On Fri, Nov 6, 2009 at 4:54 PM, Garrett Cooper <[email protected]> wrote:
> On Fri, Nov 6, 2009 at 4:52 PM, Garrett Cooper <[email protected]> wrote:
>> On Fri, Nov 6, 2009 at 4:23 PM, Mike Frysinger <[email protected]> wrote:
>>> On Friday 06 November 2009 18:34:22 Matt Helsley wrote:
>>>> On Fri, Nov 06, 2009 at 06:09:04PM -0500, Mike Frysinger wrote:
>>>> > On Friday 06 November 2009 18:02:31 Matt Helsley wrote:
>>>> > > On Fri, Nov 06, 2009 at 03:09:02PM -0400, Mike Frysinger wrote:
>>>> > > > also, i thought we were going to rename the top level Makefile to
>>>> > > > GNUmakefile and add a dummy Makefile that just spat out "sorry, ltp
>>>> > > > requires GNU make".
>>>> > >
>>>> > > Bleh. Can't we just check the output of $(MAKE) --version rather than
>>>> > > assume other makes use "Makefile"?
>>>> >
>>>> > the assumption is that only GNU make parses "GNUmakefile".  i think
>>>> > that's a pretty safe assumption.
>>>>
>>>> Right, but GNU Make also parses Makefile.
>>>
>>> not if a GNUmakefile exists in the same dir, or the user forces the issue 
>>> via
>>> the -f flag
>>>
>>>> If some poor bastard runs:
>>>>
>>>> make -f Makefile
>>>>
>>>> where GNU Make is "make" they may be further confused.
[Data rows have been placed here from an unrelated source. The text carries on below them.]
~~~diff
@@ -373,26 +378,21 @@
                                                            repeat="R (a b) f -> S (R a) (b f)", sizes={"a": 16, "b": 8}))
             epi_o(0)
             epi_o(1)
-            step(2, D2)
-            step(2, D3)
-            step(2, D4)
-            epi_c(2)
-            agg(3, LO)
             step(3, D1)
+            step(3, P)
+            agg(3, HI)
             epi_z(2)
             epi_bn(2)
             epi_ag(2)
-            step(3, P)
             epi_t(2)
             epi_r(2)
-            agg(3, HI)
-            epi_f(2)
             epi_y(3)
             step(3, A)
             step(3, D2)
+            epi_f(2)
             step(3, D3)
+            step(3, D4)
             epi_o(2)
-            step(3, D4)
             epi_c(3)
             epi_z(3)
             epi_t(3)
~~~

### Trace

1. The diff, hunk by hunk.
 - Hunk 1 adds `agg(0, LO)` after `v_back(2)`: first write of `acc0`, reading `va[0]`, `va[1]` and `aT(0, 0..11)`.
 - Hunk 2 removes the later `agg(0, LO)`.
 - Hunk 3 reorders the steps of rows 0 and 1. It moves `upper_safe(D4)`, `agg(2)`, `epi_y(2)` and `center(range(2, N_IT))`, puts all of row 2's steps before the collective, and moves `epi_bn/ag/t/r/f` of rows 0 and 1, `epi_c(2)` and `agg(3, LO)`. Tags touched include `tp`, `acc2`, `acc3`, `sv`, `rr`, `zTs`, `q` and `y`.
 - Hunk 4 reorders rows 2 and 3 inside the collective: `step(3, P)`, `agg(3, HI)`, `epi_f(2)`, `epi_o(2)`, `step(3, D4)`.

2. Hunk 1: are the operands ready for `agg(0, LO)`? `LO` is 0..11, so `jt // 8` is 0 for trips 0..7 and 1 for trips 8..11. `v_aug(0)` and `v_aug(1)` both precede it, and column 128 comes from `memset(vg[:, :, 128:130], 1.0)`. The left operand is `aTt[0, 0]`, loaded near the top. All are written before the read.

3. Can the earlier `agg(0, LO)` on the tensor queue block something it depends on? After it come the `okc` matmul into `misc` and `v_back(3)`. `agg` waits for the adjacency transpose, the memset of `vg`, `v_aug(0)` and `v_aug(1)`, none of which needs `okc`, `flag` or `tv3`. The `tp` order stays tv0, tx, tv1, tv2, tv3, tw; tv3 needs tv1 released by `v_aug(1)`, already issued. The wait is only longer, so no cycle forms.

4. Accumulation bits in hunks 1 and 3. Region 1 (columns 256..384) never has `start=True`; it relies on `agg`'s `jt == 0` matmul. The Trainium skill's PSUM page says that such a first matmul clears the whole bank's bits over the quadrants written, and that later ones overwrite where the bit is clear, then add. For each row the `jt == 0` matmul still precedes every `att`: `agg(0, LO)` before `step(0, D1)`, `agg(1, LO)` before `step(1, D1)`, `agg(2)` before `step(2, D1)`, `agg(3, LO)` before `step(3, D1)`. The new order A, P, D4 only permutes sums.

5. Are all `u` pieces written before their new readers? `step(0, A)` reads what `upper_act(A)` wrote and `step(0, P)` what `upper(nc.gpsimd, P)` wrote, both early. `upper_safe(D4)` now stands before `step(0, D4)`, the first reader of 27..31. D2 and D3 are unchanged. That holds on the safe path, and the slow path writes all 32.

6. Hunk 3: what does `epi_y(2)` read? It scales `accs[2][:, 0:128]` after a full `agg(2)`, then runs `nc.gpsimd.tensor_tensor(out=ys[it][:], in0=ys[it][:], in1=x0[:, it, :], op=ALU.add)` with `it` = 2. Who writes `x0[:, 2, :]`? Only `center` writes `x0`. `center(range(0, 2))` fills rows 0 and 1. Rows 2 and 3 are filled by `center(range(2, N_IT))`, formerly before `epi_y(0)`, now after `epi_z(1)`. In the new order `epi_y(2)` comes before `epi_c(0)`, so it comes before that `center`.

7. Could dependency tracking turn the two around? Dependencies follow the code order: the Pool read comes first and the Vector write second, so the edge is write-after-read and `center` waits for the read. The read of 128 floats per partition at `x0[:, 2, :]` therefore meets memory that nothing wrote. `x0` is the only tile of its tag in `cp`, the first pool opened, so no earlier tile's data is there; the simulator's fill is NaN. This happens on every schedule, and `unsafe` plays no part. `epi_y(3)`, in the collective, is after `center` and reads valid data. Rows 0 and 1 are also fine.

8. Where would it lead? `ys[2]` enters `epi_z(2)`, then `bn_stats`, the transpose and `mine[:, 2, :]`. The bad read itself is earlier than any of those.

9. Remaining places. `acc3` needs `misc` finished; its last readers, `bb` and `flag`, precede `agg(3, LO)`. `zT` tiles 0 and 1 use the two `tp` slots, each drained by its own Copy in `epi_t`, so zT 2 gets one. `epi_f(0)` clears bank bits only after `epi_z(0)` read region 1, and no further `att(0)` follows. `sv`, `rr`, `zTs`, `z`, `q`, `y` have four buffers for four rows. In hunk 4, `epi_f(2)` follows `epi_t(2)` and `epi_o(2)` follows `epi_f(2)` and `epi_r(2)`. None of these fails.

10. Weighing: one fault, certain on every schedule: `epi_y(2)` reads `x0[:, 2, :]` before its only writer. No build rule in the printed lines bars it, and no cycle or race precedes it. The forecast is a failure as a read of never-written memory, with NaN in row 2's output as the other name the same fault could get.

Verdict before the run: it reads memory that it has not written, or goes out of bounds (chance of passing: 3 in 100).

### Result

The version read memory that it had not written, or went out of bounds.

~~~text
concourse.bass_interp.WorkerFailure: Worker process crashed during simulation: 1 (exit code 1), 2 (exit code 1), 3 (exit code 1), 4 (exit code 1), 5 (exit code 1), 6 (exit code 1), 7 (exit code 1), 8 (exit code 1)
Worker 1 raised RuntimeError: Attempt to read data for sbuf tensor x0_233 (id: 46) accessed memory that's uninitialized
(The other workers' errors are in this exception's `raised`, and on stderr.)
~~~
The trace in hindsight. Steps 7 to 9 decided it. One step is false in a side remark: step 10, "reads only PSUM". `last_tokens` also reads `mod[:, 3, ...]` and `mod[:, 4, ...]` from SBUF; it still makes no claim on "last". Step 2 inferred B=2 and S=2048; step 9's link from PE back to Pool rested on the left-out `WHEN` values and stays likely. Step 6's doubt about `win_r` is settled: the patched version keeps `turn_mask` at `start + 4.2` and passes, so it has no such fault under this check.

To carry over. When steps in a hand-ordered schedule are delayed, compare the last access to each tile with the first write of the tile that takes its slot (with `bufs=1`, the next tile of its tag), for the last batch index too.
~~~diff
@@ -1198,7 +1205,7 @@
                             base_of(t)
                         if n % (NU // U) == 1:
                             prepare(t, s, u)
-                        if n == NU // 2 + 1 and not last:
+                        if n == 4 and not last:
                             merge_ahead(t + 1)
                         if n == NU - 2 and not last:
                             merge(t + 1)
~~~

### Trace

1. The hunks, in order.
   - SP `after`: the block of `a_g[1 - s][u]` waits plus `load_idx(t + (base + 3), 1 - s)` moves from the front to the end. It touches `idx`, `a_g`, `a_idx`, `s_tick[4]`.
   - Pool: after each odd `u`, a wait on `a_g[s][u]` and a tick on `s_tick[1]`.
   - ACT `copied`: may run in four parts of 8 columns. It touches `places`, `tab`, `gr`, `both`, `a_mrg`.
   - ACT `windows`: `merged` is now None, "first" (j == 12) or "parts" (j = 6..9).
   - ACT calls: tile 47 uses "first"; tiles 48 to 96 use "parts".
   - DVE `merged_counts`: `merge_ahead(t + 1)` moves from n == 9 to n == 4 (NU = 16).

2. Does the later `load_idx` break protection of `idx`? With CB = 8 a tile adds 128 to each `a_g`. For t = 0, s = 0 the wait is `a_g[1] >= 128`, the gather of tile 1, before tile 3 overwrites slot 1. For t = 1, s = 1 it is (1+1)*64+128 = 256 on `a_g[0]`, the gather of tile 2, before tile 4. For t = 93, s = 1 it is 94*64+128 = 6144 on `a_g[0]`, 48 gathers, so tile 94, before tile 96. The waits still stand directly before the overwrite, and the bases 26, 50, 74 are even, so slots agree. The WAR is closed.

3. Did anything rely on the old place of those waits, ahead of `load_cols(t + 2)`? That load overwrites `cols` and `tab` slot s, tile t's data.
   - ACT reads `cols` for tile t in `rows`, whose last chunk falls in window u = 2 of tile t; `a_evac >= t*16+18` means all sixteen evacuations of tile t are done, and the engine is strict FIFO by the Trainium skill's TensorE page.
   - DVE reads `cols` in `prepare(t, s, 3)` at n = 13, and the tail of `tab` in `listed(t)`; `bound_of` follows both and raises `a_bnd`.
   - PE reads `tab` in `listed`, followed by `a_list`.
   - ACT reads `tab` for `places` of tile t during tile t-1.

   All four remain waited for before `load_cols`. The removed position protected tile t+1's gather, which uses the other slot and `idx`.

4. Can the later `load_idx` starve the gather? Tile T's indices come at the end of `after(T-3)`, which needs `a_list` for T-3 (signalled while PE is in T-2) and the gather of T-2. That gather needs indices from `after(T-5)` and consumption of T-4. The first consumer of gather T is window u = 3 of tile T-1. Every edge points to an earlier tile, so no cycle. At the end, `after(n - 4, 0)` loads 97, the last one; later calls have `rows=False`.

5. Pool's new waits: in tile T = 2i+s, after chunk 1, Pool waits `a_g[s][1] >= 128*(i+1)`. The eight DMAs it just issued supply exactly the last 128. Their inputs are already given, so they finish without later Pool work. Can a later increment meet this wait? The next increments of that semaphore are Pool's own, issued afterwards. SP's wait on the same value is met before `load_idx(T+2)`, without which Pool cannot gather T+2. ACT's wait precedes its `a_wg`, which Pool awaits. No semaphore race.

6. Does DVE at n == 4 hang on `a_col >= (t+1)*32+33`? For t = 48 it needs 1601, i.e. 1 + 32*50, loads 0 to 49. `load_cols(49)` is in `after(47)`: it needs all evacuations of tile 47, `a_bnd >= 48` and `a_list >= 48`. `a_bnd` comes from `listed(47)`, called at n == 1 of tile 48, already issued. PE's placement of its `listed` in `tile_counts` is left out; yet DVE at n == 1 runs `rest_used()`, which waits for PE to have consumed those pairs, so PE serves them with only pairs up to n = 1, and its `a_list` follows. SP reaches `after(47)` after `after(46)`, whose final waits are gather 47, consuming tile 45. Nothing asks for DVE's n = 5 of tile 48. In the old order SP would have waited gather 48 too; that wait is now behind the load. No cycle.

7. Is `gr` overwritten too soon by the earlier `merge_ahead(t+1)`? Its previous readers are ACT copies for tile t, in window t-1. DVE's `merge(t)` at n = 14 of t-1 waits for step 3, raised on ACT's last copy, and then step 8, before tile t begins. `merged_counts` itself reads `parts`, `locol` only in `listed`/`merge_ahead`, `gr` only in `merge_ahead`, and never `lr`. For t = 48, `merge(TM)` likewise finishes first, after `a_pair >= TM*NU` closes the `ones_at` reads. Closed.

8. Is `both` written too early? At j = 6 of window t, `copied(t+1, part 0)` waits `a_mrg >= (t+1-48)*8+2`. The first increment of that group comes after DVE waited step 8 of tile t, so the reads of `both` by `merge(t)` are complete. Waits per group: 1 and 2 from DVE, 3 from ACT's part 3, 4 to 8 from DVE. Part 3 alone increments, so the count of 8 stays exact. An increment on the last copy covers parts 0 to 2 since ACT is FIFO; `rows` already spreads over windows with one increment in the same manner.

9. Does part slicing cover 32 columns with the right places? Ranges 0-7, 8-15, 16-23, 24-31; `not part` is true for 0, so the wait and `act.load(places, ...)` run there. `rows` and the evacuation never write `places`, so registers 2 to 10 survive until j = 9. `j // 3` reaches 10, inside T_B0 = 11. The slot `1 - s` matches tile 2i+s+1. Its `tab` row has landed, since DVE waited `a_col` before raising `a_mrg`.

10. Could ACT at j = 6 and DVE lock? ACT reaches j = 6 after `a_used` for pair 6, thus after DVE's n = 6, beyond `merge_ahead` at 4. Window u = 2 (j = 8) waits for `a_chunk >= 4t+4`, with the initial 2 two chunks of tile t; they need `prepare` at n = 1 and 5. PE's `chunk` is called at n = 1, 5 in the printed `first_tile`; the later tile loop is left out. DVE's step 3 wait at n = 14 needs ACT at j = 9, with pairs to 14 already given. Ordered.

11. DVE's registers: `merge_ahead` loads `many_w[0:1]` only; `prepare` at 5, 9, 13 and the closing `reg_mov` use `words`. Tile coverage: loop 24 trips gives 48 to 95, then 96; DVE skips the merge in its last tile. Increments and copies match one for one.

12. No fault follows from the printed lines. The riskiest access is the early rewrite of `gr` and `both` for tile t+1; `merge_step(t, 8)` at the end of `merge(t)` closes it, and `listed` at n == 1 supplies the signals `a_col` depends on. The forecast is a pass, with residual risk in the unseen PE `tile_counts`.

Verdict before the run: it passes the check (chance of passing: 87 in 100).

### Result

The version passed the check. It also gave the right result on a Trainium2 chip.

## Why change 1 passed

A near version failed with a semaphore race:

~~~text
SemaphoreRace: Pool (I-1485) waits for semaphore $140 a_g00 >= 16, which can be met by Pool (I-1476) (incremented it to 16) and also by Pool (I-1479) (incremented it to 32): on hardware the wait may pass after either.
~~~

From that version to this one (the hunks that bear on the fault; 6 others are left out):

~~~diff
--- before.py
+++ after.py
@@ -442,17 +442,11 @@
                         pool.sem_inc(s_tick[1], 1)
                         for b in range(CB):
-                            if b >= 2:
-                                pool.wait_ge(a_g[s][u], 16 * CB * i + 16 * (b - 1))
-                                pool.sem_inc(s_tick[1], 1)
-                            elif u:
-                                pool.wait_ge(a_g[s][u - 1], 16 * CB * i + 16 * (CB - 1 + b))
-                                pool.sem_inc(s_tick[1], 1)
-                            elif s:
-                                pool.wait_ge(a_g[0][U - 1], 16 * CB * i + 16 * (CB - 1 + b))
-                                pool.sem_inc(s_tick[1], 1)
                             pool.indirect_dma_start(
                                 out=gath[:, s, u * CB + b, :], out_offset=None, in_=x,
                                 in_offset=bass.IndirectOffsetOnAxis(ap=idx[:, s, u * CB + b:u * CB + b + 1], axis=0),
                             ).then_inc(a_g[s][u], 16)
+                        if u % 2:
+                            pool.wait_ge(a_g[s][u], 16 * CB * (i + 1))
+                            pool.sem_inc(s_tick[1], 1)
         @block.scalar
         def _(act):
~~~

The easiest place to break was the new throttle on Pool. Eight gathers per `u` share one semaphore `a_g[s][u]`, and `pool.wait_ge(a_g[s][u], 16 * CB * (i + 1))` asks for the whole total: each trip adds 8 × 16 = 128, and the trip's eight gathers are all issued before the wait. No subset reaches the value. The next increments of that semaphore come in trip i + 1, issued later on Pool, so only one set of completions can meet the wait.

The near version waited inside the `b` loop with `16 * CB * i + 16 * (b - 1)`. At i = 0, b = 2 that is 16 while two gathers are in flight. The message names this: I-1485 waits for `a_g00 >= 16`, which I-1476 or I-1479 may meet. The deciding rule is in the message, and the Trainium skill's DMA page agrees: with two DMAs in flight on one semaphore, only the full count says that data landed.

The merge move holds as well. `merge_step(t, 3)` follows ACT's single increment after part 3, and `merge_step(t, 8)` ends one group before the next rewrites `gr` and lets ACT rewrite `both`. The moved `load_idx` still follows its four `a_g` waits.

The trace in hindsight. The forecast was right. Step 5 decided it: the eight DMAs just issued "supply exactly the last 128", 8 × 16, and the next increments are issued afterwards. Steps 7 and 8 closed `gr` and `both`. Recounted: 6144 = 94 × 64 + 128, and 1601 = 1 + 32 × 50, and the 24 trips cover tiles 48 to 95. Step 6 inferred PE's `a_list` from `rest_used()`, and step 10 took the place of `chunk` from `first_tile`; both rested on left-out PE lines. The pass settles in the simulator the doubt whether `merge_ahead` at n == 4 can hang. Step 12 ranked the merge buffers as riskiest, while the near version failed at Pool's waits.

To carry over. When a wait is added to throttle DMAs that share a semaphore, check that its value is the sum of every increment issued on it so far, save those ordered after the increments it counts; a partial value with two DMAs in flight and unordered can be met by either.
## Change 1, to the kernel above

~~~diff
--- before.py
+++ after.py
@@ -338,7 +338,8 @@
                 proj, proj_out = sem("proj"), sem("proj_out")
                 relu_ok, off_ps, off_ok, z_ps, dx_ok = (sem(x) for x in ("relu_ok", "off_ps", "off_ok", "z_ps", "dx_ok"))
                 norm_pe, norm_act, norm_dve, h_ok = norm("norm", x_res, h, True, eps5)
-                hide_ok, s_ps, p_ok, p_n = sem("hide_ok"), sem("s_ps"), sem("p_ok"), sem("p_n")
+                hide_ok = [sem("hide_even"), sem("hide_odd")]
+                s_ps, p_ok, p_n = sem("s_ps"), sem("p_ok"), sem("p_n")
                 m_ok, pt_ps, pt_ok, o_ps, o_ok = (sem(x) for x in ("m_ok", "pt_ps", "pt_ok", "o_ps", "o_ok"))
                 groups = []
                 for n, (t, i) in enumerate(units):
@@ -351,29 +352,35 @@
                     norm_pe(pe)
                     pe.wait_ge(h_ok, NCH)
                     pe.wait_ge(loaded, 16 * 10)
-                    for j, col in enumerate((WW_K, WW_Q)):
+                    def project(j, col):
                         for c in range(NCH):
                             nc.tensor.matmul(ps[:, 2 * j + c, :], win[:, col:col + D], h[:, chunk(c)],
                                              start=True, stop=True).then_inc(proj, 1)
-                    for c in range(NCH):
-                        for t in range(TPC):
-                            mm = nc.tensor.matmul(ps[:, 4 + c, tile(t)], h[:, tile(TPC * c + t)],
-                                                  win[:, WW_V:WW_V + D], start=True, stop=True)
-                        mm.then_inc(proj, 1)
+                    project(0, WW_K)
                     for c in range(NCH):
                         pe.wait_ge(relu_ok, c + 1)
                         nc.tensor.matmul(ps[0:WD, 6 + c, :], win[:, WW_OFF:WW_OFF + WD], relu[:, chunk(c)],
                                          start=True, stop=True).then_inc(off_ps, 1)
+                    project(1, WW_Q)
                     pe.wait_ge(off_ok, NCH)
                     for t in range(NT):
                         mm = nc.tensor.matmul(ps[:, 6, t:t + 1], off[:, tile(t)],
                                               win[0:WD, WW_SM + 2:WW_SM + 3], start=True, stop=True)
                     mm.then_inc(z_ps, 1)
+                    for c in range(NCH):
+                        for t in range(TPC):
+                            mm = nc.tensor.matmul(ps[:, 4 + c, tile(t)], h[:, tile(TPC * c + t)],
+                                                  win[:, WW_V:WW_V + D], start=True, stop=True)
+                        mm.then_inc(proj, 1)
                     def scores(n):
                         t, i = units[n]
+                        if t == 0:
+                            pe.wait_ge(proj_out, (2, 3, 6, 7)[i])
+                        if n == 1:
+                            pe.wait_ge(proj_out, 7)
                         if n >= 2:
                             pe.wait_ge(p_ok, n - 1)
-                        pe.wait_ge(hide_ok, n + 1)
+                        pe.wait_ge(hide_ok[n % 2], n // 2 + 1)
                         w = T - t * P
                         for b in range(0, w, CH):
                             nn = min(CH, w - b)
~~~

Seems like it's
>>>> better to check what's actually running ($(MAKE)) or will run
>>>> (like `which make` in configure) than rely on a filename hack like this.
>>>
>>> said poor bastard should be smacked :p.  checking the value of $(MAKE) wont
>>> work as it could be an arbitrary number of things which could all be valid
>>> values under GNU make.  configure checks wont matter because it's the user 
>>> who
>>> runs `make` or `gmake` or `make-some-noise`.  requiring `make` to be GNU 
>>> make
>>> in configure when the user can easily run `gmake` at make time is pointless
>>> user interference.
>>>
>>> using a different filename on the other hand is exactly what GNU make has
>>> designed in from the get go specifically for this purpose -- when GNU make 
>>> is
>>> required.  if you honestly think people are doing something pointless like
>>> `make -f Makefile`, then it's trivial to add a check to it to (1) check
>>> $(MAKE) --version and include GNUmakefile or (2) $(error out).  no point in
>>> forcing the shell/etc... overhead in the default build for the majority of
>>> users.
>>
>> No, but you can do something like:
>>
>> ifdef MAKE_SANITY_CHECK
>> export MAKE_SANITY_CHECK = 1
>> ifneq ($(lastword $(sort 3.80 $(MAKE_VERSION))),$(MAKE_VERSION))
>> $(error Upgrade your junk..)
>> endif
>> endif
>>
>> that way it only executes this once.
>
> Ugh... $(lastword ) didn't exist in 3.80... I'll change it around to
> $(firstword ).

Crap. So here are some of the high notes for changes between make 3.80 and 3.81:

1. $(and ) and $(or ) didn't exist [we use $(or ) once]. This can be
replaced by an `ifeq ($(strip)) else endif'.
2. $(abspath ) // $(realpath ) didn't exist [we use $(abspath )
extensively, but just in one spot -- fixed that, need to test].
3. .DEFAULT_GOAL was originally .DEFAULT_TARGET, but DID NOT exist in
make 3.81 (this is going to be a bloody pain to hack around with,
maybe -- depends on where I put all:). It'll be like herding cats to
make sure that other developers don't create targets before the first
include.
4. Secondary expansion was busted as all hell in <3.81 (now this is
going to be a serious pain point in some areas because I'll have to
hunt down wherever I used % and $* and adjust things to work with make
3.80 -- this mostly affects the top-level Makefile).
5. Secondary expansion did NOT exist in static nor implicit rules
(another pain point -- mostly with the top-level Makefile).
6. $(lastword ) didn't exist [can be replaced by $(firstword ) with
inverse logic, maybe...].
7. Some funkiness with how .PHONY was treated:

2004-09-21  Boris Kolpackov  <[email protected]>

        * file.c (snap_deps): Mark .PHONY prerequisites as targets.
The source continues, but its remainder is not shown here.